Background. Tyrosinemia type I is an autosomal recessively inherited deficiency of fumarylacetoacetate hydrolase resulting in accumulation of tyrosin and its degradation products (succinylacetoacetone mainly). Typical clinical features include liver and kidney failure as well as central nervous system involvement. There are three main forms of the disease: the acute form with manifestation in newborn infants and the subacute and the chronic form in children older than one year of age. Case reports. We report on three infants with acute tyrosinemia type I. In two patients impaired liver function with coagulopathy, hypalbuminemia and low cholinesterase as well as renal tubulopathy with urinary phosphate loss led to the diagnosis.
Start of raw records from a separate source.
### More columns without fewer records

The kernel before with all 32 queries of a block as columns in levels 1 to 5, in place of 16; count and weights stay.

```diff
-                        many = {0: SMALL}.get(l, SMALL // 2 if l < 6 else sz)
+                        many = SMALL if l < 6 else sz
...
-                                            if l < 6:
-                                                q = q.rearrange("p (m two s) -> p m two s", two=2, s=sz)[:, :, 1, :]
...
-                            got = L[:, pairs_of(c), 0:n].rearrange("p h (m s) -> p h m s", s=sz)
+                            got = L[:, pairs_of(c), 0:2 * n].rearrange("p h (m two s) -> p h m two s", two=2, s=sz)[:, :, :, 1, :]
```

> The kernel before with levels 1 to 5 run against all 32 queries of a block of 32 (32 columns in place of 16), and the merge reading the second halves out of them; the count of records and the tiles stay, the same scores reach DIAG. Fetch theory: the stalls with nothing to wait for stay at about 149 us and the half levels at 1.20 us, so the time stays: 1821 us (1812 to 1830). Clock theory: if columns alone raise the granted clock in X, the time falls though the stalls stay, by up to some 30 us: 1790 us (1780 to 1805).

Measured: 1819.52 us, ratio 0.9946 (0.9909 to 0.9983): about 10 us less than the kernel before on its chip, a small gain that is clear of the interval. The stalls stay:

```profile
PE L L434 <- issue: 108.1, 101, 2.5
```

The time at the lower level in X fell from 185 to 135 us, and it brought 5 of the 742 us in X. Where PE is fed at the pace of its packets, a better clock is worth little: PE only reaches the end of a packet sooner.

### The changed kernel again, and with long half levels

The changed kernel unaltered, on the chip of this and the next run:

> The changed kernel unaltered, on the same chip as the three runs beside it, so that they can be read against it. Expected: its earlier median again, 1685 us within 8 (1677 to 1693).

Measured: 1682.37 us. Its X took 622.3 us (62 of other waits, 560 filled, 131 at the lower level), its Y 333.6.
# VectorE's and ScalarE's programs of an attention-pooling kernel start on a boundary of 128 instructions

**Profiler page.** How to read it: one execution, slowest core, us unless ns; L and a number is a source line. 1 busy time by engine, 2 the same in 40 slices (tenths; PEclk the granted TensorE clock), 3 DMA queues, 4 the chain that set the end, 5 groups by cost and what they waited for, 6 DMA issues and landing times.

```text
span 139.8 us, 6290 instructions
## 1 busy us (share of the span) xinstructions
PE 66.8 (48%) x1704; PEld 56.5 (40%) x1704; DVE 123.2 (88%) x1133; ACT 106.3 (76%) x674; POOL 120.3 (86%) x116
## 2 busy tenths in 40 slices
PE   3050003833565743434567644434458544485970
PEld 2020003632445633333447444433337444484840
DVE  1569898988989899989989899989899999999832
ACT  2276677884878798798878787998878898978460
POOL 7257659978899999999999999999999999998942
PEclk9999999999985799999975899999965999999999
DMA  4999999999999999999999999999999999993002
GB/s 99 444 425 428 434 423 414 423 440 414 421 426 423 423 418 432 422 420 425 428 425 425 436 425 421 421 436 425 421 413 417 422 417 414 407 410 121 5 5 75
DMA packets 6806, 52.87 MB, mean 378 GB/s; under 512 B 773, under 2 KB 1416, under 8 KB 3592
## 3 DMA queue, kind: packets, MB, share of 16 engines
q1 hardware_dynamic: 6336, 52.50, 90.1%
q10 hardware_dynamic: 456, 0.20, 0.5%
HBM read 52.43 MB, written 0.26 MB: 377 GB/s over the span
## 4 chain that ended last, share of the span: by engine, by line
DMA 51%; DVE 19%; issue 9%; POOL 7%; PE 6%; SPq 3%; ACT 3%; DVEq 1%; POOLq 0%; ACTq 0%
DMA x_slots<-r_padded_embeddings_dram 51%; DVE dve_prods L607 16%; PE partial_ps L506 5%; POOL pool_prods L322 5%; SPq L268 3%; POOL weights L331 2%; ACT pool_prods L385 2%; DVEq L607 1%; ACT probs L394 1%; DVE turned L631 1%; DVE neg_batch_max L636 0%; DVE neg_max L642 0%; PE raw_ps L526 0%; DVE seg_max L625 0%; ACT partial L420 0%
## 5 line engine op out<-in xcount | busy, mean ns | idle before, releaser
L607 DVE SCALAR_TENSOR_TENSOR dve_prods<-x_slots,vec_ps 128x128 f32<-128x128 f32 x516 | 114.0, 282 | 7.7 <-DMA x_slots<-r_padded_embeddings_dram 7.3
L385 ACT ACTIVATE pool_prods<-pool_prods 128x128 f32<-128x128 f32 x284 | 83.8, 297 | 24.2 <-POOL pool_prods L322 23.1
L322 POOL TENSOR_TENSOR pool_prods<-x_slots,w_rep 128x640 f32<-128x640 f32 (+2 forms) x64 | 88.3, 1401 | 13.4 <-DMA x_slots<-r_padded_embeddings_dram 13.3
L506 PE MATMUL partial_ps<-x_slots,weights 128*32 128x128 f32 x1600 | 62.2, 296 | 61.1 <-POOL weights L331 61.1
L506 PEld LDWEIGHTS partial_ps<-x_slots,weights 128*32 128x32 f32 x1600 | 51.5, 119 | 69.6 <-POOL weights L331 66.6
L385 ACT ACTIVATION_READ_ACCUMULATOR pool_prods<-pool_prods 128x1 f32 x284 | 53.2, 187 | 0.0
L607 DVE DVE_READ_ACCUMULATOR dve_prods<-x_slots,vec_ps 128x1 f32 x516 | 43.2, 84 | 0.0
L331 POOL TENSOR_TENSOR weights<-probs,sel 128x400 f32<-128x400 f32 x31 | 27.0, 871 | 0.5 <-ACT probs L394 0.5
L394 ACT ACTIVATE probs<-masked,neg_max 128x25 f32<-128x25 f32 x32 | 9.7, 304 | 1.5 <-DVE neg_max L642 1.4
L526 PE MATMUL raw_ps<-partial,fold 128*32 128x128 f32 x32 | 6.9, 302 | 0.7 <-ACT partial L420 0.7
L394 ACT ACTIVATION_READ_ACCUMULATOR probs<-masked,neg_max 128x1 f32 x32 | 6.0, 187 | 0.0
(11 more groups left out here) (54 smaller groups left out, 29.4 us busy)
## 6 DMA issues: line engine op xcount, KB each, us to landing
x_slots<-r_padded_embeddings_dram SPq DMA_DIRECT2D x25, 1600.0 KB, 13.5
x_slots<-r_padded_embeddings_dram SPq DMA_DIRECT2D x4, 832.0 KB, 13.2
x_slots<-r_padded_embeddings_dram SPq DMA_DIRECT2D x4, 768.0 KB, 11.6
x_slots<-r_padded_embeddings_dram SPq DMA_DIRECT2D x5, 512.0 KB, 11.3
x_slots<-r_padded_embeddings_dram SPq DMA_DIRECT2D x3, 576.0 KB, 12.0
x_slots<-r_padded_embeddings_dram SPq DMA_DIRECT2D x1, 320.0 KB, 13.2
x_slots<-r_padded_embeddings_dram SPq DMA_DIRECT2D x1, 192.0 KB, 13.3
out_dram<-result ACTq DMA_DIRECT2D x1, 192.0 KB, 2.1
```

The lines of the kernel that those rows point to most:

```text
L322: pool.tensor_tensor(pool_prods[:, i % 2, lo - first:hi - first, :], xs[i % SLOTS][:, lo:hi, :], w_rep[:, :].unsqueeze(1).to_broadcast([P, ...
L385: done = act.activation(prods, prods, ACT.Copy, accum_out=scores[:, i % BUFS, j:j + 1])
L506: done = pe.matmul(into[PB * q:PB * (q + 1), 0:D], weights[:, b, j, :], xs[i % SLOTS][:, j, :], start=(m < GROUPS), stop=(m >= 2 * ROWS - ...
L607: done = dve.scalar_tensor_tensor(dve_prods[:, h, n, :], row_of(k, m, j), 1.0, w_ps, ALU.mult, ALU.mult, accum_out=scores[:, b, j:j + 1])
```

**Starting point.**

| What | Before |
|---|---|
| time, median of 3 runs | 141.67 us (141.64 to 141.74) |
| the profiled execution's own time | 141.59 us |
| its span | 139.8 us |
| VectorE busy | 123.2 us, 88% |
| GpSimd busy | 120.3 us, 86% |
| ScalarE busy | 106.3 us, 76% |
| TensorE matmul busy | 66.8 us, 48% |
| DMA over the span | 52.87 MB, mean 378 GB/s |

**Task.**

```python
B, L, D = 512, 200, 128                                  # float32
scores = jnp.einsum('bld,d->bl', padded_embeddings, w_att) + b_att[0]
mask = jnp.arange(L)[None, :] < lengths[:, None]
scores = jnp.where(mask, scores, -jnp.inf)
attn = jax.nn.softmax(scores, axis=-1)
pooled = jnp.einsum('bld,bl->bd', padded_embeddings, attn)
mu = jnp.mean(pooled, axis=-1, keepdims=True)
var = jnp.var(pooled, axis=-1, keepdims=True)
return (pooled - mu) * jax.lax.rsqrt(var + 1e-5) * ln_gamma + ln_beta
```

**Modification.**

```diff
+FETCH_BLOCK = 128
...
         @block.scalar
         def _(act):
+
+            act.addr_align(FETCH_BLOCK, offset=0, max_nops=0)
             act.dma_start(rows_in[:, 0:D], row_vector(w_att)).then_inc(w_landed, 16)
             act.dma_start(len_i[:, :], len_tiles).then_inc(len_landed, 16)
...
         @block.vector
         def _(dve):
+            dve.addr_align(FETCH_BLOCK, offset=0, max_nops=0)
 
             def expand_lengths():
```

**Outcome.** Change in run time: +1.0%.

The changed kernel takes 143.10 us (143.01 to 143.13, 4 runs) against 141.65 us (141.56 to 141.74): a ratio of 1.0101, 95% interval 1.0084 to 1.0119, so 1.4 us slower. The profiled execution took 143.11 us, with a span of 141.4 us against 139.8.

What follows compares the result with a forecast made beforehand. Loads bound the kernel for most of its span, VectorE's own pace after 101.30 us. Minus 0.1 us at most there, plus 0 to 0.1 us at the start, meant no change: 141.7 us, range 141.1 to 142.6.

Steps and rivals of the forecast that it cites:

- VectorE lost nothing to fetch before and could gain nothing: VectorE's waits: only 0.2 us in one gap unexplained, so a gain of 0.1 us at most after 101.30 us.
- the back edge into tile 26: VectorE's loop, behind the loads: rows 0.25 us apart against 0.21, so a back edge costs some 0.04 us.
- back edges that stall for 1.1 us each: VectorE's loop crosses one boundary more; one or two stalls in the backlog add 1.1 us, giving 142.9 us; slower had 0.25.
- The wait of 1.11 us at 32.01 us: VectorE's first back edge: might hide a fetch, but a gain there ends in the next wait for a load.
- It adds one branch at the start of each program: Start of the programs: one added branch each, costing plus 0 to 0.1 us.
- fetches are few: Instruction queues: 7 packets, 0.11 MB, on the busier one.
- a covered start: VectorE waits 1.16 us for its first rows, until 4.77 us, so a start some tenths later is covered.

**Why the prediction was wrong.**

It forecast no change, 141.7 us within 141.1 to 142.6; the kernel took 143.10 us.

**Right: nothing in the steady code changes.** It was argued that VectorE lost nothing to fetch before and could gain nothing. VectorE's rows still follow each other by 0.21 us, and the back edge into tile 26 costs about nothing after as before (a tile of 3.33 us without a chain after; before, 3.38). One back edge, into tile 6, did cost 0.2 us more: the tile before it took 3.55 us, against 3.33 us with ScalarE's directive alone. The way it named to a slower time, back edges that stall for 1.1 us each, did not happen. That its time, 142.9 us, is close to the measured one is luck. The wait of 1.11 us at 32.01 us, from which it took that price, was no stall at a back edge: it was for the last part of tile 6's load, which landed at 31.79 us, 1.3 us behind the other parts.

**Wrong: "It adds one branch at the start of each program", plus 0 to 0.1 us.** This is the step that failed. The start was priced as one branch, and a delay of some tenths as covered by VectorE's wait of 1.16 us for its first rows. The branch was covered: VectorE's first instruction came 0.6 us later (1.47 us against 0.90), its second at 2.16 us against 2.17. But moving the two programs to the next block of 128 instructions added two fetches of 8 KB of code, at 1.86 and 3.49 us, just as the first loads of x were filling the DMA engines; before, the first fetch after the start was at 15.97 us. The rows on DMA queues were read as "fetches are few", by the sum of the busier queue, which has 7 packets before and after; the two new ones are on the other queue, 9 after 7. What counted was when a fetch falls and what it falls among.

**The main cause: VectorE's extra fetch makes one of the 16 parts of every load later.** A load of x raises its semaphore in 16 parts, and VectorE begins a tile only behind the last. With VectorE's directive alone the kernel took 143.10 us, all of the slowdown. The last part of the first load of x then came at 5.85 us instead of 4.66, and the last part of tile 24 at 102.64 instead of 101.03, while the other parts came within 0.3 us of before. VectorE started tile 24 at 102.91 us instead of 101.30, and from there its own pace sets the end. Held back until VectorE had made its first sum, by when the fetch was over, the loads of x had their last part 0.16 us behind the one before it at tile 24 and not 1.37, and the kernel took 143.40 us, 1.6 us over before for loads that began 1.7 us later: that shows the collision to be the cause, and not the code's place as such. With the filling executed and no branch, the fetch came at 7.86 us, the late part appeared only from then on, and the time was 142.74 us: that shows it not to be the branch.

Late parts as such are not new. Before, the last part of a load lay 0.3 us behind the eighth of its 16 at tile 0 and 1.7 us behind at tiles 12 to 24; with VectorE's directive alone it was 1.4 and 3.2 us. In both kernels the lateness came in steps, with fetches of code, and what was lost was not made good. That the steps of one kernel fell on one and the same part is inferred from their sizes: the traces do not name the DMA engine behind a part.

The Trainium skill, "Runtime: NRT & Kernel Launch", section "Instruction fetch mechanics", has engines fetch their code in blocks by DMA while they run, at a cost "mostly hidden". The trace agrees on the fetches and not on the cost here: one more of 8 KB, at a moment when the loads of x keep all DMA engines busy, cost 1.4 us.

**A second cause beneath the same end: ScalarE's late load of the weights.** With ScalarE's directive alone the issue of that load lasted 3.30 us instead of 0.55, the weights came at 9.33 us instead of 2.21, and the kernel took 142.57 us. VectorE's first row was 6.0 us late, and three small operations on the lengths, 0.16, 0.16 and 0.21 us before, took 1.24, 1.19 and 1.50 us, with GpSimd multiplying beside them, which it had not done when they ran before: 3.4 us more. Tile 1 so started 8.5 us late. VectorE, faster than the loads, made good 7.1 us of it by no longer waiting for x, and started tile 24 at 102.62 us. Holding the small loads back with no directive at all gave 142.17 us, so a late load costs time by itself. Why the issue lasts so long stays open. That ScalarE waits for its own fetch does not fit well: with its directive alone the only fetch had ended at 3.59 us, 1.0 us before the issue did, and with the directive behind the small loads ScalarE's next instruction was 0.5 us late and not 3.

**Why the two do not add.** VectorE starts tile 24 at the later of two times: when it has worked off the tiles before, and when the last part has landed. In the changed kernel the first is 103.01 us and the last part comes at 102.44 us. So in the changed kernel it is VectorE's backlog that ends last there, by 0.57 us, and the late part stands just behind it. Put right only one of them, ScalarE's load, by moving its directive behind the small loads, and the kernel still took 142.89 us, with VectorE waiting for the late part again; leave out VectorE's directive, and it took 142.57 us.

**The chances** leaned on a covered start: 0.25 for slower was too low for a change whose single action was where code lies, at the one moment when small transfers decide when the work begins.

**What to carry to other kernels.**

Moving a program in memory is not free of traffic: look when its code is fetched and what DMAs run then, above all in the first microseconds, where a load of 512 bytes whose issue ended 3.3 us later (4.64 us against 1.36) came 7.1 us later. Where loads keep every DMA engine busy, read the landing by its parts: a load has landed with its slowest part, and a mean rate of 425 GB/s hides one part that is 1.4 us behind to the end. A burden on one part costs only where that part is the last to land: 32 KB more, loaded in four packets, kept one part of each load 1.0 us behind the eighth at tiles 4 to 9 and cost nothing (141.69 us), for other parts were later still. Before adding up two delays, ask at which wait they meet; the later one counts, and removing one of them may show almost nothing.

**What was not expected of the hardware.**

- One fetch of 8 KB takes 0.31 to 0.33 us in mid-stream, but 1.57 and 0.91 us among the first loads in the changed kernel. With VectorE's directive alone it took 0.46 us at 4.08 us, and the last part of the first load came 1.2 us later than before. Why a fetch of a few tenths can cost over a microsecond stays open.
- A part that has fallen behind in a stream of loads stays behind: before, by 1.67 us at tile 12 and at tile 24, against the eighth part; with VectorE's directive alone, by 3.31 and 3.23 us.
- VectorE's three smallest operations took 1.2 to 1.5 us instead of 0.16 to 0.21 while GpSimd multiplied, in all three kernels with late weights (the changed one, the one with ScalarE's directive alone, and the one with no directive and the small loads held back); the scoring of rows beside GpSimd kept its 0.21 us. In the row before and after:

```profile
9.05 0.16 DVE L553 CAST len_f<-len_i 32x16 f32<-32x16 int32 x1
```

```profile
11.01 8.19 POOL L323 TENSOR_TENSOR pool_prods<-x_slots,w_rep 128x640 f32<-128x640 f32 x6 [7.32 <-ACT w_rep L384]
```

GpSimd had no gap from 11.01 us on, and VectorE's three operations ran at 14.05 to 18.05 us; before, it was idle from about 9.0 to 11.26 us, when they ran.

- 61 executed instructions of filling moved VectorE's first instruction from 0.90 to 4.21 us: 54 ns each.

In one patient high galactose and phenylalanine levels at routine neonatal screening gave the hint for further investigations. All patients had anemia and thrombocytopenia. Diagnosis was established by measurement of urinary succinylacetoacetone at mean age of 54.6 days. Treatment. Treatment with 2-(nitro-4-trifluoromethylbenzoyl)-1-3-cyclohexanedione (NTBC) and a diet low in tyrosine,and phenylalanine was started. Clinical improvement and normalization of laboratory findings were noted in all patients. Discussion. Tyrosinemia type 1 must be considered in newborns and infants with impaired hepatic synthesis of coagulation parameters,albumin and cholinesterase and with additional signs of renal tubulopathy (hypophosphatemia and rickets mainly). For diagnosis measurements of urinary succinylacetoacetone is essential.